(Beginning of AVAILABLE DATA)

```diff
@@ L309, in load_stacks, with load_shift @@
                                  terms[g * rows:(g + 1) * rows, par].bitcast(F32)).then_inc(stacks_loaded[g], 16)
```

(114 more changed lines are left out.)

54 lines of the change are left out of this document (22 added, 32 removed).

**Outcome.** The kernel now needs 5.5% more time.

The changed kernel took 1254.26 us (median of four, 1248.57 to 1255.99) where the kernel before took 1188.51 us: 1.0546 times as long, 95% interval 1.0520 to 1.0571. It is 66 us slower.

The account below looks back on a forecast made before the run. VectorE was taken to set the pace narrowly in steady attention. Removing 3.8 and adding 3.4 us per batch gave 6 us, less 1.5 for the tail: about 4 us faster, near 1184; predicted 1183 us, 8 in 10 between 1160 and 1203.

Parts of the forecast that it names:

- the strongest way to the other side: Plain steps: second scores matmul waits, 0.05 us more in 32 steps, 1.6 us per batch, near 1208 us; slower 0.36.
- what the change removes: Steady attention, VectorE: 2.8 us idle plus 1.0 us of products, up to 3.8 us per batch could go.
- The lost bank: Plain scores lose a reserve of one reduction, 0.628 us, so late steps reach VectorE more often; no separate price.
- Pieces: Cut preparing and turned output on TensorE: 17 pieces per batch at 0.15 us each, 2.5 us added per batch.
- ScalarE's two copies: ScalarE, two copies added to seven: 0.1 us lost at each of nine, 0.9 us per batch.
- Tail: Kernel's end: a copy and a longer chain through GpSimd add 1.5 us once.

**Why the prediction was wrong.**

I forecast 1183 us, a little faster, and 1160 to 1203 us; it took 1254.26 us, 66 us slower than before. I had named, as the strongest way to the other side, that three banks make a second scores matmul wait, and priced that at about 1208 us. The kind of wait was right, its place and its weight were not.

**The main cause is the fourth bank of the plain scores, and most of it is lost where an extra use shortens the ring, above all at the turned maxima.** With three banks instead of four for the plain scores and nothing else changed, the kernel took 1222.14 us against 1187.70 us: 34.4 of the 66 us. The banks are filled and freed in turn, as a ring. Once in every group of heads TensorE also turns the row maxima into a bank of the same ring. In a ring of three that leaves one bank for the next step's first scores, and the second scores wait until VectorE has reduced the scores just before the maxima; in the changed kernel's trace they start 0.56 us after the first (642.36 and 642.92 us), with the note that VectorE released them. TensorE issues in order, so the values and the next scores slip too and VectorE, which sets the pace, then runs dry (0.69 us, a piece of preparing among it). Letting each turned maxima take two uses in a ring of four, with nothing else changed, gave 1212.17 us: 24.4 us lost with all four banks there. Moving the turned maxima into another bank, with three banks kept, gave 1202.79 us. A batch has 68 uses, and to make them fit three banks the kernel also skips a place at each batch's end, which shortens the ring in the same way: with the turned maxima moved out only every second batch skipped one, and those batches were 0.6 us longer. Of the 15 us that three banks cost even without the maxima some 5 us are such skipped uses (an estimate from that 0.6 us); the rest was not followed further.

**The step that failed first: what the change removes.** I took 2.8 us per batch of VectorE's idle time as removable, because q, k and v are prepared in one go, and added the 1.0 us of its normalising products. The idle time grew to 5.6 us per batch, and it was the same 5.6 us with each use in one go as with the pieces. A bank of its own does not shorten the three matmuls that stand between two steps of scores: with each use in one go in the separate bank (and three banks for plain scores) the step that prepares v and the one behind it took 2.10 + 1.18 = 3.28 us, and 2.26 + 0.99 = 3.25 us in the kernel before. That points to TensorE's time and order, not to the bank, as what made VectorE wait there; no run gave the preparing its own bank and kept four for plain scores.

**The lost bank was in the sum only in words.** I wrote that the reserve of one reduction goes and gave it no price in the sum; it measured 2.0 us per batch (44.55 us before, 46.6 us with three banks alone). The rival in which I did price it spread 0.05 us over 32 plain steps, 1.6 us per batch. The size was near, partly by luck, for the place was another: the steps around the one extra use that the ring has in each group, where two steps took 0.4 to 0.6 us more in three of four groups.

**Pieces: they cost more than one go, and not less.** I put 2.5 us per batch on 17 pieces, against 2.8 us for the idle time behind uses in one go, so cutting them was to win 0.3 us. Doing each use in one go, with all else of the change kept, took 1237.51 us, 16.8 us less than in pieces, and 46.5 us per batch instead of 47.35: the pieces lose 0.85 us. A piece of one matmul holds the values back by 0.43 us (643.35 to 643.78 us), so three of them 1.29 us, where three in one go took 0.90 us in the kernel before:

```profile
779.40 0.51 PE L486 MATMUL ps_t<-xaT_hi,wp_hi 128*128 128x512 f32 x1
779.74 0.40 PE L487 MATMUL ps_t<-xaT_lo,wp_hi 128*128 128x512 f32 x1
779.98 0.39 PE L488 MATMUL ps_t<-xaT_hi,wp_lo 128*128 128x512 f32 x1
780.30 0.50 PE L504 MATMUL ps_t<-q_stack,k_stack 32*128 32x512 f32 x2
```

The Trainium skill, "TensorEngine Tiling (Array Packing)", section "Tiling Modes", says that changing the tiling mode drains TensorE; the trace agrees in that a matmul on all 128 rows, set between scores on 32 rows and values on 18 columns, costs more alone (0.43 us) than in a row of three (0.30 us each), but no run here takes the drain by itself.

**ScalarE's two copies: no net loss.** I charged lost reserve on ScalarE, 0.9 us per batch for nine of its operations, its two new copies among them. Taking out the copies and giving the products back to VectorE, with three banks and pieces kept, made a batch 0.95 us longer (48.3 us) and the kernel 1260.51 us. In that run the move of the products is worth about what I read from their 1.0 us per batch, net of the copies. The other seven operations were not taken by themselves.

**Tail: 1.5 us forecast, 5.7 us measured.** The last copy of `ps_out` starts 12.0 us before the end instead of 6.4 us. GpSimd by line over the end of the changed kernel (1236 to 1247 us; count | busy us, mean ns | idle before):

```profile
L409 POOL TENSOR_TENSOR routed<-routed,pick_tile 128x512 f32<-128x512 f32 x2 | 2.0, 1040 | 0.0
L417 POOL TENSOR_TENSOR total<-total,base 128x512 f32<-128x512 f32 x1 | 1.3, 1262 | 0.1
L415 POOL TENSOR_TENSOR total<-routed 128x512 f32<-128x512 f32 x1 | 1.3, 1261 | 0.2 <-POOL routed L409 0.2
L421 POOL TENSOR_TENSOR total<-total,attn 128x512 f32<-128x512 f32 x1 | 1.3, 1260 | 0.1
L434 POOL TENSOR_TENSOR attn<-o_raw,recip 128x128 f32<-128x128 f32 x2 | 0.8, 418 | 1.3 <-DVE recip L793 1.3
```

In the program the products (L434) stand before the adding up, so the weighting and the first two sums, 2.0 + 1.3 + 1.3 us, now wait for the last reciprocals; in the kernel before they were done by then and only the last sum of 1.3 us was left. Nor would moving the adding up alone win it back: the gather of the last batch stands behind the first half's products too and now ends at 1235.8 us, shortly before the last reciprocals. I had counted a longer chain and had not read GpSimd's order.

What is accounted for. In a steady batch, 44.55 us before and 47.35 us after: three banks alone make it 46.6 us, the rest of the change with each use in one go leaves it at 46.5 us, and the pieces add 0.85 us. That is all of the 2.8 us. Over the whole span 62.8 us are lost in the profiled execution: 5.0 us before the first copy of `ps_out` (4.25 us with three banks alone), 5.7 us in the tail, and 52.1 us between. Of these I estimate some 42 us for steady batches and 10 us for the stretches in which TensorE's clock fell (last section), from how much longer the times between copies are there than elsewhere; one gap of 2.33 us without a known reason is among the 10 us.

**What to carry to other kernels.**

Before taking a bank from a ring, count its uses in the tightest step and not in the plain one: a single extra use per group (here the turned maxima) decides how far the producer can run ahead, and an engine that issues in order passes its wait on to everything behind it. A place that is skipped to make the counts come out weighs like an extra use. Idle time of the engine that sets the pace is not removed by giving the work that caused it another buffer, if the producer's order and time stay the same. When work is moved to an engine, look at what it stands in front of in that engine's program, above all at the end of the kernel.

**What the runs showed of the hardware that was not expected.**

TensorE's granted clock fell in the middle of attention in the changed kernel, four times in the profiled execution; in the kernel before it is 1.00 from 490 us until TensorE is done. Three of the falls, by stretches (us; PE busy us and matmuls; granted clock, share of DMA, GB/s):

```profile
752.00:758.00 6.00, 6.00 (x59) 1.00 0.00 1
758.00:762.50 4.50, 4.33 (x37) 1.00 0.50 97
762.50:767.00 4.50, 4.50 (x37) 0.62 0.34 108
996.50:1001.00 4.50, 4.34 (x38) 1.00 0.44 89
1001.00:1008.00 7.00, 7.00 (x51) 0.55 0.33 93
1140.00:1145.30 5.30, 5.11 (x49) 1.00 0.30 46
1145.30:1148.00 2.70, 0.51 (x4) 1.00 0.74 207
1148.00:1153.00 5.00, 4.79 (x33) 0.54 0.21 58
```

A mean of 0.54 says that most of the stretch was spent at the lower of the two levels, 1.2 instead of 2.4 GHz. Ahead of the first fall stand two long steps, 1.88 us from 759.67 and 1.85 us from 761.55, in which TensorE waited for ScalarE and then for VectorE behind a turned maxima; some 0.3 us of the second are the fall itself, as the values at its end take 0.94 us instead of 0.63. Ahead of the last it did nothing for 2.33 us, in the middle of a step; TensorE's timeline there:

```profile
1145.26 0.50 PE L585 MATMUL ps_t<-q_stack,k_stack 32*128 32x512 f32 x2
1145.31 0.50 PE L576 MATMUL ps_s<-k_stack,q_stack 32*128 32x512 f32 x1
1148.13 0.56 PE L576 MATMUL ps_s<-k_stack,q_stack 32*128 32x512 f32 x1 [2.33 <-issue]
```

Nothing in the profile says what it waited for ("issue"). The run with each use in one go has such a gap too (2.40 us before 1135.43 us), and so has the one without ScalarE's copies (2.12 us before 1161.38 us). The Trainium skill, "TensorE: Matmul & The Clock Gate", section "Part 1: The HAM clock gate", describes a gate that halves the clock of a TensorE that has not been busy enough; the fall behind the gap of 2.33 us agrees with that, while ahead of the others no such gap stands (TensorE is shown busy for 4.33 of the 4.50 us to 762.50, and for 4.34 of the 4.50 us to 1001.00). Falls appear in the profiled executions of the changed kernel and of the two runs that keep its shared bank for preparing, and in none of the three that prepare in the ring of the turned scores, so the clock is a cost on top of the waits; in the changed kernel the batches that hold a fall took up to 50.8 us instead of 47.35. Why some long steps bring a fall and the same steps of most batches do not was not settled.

(End of AVAILABLE DATA)

▶ _PROBLEM DETAILS_
Please give the number of lines in the data above where the word "lose" appears, and nothing besides.

▶ _TASK OUTPUT_
2